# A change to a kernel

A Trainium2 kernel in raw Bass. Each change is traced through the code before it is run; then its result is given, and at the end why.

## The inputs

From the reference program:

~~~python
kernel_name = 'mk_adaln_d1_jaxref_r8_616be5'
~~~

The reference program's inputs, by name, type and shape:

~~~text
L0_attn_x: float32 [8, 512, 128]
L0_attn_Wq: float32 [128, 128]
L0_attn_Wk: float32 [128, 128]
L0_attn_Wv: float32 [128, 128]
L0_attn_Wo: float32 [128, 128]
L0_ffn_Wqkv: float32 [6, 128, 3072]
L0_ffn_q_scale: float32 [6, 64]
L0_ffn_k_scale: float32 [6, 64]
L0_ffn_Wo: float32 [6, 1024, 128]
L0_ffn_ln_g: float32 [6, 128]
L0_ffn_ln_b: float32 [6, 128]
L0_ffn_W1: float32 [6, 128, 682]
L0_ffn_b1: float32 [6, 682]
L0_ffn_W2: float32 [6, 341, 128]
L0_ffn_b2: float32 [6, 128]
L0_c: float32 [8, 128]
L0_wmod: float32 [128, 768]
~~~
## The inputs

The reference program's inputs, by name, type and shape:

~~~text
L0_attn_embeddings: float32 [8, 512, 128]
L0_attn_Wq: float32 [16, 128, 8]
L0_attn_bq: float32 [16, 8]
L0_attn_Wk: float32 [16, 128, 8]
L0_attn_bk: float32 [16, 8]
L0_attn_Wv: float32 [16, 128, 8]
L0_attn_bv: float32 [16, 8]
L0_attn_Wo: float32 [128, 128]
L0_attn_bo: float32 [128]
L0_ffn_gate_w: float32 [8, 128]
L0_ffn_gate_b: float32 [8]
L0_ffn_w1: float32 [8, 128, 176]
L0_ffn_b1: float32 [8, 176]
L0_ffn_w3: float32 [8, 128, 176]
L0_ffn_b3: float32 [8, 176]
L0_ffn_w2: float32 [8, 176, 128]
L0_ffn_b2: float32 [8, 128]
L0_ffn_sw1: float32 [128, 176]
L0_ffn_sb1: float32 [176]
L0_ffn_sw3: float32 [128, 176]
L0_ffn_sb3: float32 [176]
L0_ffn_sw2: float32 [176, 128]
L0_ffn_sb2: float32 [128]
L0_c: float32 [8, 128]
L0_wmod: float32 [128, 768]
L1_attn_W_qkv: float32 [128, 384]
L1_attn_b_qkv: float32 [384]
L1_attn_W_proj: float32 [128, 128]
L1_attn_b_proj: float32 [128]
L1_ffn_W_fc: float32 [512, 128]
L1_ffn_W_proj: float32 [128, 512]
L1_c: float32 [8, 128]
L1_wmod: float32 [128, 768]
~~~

## Work item
Return the line where "L0_ffn_sb1: float32 [176]" appears, then every line after it to the end of the listing, all exactly as written.

## Solution
L0_ffn_sb1: float32 [176]
L0_ffn_sw3: float32 [128, 176]
L0_ffn_sb3: float32 [176]
L0_ffn_sw2: float32 [176, 128]
L0_ffn_sb2: float32 [128]
L0_c: float32 [8, 128]
L0_wmod: float32 [128, 768]
L1_attn_W_qkv: float32 [128, 384]
L1_attn_b_qkv: float32 [384]
L1_attn_W_proj: float32 [128, 128]
L1_attn_b_proj: float32 [128]
L1_ffn_W_fc: float32 [512, 128]
L1_ffn_W_proj: float32 [128, 512]
L1_c: float32 [8, 128]
L1_wmod: float32 [128, 768]
~~~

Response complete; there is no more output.